Essa construção ao nível cerebral é exponencial até um determinado momento. “O crescimento faz parte da nossa biologia e o salto quantitativo e qualitativo mais importante acontece nos primeiros anos de vida”, afirma Filipe Palavra. O desenvolvimento neurológico é “absolutamente fulcral para a estrutura biológica e depende do funcionamento do sistema nervoso central (SNC), definido por um conjunto de órgãos, sendo o cérebro o mais conhecido”. É com base nas “conexões entre as células” que se aprende a andar ou a falar, por exemplo.

Classificando o desenvolvimento do SNC como “extraordinário, incrível e fascinante”, o especialista refere que o tubo neural do feto é encerrado aos 28 dias de gestação e “duas células dão origem a cem mil milhões de neurónios”. Outras características do SNC são a plasticidade cerebral, que “permite reabilitar ou corrigir se ocorrer uma lesão”, e o processo de mielinização, que “facilita a velocidade de condução do impulso nervoso e otimiza funções como a aprendizagem”.

Amor e estímulos essenciais ao desenvolvimento cognitivo

Os primeiros mil dias de vida são uma “janela de oportunidade” tanto para o bem como para o mal, sustenta o neurologista pediátrico. “A carruagem só passa uma vez. Convém dar todos os passos no sentido de garantir que a estrutura se mantém e a função se aprimora.” Os estímulos, o amor e o carinho são cruciais no processo de crescimento cerebral e de desenvolvimento cognitivo.
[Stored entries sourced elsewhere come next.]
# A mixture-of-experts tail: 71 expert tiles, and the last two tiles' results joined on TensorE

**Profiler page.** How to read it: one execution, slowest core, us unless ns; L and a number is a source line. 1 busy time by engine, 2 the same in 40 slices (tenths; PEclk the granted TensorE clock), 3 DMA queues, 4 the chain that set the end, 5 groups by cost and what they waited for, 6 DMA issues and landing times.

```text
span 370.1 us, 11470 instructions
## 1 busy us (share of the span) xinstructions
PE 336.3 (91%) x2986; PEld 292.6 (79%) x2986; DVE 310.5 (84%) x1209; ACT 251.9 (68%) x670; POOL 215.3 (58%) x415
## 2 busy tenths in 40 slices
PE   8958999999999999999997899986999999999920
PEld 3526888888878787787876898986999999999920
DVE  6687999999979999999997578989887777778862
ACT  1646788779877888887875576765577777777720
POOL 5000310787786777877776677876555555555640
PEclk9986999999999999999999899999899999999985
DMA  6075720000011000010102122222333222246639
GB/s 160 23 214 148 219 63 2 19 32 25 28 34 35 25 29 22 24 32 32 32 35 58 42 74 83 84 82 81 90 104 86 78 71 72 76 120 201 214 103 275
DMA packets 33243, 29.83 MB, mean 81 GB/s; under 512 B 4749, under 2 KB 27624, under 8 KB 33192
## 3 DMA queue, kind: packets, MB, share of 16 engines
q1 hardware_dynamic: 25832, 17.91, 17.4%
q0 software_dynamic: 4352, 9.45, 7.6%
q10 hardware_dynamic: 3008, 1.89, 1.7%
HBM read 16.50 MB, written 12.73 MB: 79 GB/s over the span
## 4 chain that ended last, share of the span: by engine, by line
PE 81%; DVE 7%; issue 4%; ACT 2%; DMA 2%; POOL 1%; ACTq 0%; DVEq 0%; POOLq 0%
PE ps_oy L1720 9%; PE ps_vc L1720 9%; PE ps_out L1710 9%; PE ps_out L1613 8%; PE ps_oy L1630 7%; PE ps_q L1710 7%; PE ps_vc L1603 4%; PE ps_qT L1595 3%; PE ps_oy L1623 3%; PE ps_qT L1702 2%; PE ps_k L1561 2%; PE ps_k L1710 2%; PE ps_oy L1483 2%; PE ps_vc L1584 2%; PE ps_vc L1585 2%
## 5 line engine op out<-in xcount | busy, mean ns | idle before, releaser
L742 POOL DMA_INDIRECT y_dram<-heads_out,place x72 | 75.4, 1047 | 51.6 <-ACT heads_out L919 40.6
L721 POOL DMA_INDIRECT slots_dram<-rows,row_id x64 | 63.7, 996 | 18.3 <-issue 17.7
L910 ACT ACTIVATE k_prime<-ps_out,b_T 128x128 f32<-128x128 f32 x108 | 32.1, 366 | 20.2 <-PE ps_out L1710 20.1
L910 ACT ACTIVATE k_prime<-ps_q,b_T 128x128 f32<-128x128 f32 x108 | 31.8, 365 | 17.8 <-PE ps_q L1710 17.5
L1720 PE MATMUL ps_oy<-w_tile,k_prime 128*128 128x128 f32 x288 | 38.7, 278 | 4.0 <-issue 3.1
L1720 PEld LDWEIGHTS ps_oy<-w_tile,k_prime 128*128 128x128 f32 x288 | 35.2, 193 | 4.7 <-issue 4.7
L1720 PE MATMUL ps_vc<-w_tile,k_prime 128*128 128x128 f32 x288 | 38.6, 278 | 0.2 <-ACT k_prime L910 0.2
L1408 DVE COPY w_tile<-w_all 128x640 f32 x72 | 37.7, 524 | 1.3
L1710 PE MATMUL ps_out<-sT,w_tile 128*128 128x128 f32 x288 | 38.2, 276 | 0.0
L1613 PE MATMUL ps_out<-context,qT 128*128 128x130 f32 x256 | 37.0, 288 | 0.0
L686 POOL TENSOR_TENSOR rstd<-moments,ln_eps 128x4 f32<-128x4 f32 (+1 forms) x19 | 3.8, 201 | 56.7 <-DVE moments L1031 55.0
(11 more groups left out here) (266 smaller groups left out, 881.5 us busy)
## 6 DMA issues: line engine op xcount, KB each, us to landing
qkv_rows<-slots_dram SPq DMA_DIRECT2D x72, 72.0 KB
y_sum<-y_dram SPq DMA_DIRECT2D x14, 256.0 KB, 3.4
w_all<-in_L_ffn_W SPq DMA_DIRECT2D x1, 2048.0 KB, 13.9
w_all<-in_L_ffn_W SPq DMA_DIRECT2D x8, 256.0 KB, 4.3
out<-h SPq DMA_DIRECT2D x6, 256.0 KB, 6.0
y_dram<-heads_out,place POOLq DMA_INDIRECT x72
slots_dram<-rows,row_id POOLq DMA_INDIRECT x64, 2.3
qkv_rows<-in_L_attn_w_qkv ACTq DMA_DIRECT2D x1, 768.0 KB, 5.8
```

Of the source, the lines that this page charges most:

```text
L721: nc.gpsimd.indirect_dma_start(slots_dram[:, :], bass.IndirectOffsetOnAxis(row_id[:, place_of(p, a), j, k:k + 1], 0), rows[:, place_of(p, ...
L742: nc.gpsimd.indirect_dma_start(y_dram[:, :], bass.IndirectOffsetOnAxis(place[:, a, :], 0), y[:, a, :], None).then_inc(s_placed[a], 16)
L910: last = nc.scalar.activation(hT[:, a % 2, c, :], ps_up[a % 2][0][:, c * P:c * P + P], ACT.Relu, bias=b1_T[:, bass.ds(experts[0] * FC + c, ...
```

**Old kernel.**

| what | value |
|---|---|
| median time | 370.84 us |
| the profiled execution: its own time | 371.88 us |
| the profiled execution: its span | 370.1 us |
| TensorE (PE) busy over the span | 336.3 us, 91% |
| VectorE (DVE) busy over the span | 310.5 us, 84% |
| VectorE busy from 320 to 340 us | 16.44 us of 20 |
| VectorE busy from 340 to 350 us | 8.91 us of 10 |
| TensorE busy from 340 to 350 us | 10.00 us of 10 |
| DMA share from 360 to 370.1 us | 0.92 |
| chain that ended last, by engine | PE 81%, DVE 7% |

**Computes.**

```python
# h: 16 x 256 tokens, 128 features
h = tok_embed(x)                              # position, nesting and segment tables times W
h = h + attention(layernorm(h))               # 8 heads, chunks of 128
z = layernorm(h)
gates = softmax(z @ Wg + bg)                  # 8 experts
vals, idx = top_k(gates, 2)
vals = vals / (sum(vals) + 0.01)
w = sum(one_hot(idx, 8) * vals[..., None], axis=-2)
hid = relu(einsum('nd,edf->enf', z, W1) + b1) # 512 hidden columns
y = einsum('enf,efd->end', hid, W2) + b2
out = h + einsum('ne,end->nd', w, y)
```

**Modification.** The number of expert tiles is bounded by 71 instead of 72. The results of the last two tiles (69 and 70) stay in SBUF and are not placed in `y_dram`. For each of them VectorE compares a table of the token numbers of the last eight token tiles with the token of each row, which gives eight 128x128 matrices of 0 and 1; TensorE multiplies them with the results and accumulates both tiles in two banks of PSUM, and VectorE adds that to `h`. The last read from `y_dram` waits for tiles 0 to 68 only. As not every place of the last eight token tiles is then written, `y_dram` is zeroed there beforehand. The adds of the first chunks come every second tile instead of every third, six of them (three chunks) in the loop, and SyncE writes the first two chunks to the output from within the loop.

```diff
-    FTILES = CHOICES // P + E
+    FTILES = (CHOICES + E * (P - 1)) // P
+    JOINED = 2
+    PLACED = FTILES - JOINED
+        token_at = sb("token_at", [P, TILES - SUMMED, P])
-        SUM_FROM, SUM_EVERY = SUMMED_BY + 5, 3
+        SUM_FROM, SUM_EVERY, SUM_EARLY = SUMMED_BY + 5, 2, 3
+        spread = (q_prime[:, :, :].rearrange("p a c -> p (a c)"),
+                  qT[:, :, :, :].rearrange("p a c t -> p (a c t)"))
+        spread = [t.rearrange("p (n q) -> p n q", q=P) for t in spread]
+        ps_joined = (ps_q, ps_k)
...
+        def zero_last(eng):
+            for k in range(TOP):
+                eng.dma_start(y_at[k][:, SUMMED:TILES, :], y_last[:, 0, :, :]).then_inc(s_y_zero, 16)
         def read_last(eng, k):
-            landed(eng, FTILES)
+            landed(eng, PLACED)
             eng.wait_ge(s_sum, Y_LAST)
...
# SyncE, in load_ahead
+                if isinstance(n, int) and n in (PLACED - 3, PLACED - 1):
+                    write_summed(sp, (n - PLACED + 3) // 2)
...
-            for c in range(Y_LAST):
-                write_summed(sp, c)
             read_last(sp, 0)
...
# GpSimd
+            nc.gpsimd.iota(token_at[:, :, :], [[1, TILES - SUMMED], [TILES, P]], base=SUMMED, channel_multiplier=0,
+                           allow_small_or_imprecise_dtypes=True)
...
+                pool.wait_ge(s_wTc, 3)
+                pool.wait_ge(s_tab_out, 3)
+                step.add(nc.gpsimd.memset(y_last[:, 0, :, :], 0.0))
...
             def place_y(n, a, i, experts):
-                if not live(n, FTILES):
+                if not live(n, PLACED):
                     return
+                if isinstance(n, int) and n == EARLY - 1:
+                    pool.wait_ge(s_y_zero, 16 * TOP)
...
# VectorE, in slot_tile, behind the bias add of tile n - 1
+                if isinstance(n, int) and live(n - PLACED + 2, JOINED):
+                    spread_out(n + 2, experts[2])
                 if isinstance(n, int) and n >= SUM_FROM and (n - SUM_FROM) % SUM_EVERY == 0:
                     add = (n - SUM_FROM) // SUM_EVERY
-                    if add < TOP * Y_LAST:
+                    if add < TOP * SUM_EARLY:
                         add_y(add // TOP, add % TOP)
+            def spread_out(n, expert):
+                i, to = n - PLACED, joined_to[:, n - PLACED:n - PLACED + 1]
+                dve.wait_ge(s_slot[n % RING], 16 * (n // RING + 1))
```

Para Ana Teresa Brito, “é a relação, próxima e estabelecida nos primeiros anos de vida, que dá segurança por se ser amado”. Esta evidência tem “base científica robusta”, de que é exemplo um estudo do Center on the Developing Child, da Universidade Harvard (EUA), que conclui que “relacionamentos atenciosos, adultos carinhosos e experiências positivas no início de vida constroem uma forte arquitetura cerebral para as crianças”. Pelo contrário, os maus-tratos, os problemas de saúde mental e a pobreza podem ter impacto negativo no desenvolvimento, embora seja “sempre possível construir oportunidades para as crianças e resgatar o que de negativo ocorreu”.
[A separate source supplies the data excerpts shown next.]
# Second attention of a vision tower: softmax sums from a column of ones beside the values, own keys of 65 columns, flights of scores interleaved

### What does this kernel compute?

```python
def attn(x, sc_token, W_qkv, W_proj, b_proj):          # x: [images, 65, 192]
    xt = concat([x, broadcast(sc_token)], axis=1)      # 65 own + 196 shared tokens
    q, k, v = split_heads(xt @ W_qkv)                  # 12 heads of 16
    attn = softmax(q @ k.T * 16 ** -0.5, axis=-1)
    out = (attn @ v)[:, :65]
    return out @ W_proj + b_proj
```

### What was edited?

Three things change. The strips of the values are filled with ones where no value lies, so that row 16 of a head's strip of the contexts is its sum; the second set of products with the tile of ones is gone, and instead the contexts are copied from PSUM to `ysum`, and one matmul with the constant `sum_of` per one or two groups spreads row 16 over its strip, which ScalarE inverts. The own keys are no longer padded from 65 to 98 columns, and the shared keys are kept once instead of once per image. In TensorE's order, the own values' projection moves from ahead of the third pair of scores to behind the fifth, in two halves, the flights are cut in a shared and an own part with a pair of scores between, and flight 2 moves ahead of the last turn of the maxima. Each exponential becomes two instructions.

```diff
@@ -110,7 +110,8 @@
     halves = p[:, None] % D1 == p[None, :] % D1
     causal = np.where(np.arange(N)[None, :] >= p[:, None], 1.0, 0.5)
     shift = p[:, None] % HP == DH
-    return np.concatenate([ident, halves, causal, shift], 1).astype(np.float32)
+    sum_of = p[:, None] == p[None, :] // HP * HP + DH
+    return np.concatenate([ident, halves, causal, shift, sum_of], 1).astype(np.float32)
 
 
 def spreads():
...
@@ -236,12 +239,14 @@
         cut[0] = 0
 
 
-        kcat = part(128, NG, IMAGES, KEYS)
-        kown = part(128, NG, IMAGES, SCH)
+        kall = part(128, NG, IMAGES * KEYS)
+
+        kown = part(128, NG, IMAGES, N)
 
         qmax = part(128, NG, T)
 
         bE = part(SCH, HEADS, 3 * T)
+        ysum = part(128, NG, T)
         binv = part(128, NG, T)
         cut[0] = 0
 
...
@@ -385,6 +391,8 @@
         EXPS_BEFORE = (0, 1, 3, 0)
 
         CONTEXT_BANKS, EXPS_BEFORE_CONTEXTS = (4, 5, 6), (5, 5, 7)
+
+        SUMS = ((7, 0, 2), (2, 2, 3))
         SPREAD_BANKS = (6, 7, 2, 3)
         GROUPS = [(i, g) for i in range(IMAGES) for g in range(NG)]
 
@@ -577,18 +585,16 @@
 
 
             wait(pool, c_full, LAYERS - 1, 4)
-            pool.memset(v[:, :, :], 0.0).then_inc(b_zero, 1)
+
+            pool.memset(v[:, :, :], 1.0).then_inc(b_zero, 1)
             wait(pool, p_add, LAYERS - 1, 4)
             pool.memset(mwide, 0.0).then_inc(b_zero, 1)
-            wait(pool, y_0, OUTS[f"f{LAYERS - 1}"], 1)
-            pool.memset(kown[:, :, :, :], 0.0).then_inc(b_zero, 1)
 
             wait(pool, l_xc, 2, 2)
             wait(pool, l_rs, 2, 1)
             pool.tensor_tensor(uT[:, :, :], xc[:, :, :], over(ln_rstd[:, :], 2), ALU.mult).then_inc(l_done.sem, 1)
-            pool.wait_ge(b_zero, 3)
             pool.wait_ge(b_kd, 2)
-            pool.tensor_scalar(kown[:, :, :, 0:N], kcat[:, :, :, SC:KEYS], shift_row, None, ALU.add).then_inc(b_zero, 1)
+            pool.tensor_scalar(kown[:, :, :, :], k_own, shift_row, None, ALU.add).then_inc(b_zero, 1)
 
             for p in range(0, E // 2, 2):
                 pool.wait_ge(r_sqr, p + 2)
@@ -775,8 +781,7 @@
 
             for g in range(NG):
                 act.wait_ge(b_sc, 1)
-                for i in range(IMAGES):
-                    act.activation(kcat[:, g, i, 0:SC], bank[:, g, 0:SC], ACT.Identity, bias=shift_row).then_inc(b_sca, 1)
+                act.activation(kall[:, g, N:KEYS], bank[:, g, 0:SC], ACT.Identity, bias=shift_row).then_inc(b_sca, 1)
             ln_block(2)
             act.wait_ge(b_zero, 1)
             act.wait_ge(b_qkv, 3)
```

A campanha internacional “Primeiros anos, a nossa prioridade”, liderada em Portugal pela Fundação Nossa Senhora do Bom Sucesso (FNSBS), visa “promover oportunidades iguais para todas as crianças dos zero aos seis anos, em especial nos primeiros mil dias de vida, bem como tentar assegurar que as famílias tenham condições para lhes proporcionar um vínculo seguro, um ambiente saudável, estimulante e protetor”, nota Paula Nanita, administradora executiva da FNSBS. Uma das políticas defendidas pela iniciativa é alterar a forma como se olha para as creches. “Não são considerados ambientes que possibilitam a estimulação e orientação educativa, mas sim locais onde se deixam os filhos.”
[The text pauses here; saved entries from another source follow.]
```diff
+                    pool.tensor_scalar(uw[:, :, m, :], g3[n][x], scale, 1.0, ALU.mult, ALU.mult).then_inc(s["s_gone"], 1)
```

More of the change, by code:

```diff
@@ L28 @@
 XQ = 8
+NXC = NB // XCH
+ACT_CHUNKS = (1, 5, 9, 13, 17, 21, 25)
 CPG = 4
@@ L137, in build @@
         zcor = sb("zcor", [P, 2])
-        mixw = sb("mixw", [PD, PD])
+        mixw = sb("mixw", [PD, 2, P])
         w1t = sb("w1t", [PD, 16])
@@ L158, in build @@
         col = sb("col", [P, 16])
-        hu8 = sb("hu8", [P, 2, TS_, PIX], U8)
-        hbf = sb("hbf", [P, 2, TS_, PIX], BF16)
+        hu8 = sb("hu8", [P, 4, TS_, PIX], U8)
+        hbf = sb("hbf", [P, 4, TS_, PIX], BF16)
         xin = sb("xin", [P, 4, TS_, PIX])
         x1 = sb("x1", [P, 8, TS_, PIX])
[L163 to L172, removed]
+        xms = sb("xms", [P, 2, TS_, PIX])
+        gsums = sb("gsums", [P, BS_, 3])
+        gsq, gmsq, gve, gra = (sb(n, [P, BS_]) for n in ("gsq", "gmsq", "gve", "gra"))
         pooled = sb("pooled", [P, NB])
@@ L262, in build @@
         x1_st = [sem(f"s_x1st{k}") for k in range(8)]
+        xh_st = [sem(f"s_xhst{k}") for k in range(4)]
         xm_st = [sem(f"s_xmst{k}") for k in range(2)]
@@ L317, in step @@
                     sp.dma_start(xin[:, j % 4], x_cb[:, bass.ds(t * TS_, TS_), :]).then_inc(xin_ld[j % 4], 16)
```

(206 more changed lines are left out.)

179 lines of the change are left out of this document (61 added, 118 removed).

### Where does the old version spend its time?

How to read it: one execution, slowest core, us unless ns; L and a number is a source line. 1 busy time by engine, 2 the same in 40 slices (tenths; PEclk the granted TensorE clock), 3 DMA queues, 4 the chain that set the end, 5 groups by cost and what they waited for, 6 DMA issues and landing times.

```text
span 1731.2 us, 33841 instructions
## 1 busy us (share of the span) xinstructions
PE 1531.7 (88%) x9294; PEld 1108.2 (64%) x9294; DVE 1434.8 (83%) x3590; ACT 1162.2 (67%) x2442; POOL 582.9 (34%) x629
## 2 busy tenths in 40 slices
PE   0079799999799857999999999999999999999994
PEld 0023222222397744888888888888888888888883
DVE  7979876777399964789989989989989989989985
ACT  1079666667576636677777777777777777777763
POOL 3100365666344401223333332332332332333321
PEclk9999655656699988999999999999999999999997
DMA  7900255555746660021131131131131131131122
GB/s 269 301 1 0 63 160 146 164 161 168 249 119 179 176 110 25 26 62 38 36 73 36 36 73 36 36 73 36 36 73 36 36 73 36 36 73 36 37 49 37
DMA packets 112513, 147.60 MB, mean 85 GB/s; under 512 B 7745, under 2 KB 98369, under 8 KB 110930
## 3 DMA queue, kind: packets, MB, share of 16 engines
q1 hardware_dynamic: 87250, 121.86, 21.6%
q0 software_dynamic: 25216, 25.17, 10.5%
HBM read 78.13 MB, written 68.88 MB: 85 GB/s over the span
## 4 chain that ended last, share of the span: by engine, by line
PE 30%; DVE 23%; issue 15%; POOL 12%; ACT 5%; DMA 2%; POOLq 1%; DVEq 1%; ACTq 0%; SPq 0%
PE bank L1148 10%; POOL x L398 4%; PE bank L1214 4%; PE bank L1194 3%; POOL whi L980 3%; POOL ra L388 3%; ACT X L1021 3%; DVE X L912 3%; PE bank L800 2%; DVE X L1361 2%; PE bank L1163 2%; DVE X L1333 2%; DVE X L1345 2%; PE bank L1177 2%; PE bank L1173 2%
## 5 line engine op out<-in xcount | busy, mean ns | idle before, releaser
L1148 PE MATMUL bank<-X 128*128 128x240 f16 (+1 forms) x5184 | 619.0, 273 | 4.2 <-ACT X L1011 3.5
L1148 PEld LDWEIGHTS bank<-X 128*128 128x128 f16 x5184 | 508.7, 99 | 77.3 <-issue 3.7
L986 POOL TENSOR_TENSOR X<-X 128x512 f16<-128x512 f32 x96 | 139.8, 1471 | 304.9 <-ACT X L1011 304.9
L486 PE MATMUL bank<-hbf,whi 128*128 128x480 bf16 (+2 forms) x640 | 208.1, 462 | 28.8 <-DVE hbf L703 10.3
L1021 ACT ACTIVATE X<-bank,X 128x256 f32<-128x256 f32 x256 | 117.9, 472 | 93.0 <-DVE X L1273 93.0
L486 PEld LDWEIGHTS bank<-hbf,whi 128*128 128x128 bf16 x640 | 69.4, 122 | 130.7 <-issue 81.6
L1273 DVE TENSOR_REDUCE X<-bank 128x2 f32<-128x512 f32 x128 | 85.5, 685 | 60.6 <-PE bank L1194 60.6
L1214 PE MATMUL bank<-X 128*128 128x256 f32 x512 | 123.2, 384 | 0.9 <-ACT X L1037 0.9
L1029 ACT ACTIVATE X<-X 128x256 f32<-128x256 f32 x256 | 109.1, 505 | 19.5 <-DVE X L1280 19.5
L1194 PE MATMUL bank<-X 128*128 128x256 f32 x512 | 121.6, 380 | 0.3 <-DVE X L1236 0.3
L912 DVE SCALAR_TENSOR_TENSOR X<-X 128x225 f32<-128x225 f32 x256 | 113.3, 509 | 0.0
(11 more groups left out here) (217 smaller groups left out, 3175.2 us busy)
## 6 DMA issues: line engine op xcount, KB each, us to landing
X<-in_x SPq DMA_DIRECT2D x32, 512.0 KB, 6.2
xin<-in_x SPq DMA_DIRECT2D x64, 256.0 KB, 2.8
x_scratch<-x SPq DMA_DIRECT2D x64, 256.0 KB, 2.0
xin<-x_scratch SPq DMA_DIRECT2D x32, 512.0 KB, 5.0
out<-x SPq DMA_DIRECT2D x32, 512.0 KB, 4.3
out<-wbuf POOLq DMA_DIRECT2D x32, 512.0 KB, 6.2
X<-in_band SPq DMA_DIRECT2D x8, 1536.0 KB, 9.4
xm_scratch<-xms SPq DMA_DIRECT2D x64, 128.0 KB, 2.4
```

Para Inês Henriques, “a forma de mudar a fralda ou de alimentar” dita a diferença, porque “os cuidados são fundamentais para o desenvolvimento emocional e cerebral”. “Não é preciso encher os bebés de atividades. É preciso dar-lhes espaço para explorarem, procurarem, serem. ” Como valoriza o brincar na Natureza, optou por matricular o António no Cire Alcochete, que tem um projeto educativo baseado na metodologia Reggio Emília para crianças a partir dos três anos. Para já, o Manuel ainda frequenta um jardim de infância mais tradicional. Esta mãe, que recorda brincar na rua na infância, é da opinião que é “preciso voltar às raízes”, uma prática que segue com filhos no dia a dia e, garante, tem “resultados positivos”.

Também Ana Cid é apologista de “voltar ao essencial” com programas simples, como “passeios pelo bairro, piqueniques, brincadeiras em parques ou visitas a exposições”. Acima de tudo, “fazer com que a criança se sinta amada”, o que “implica trabalho, esforço e cedências”.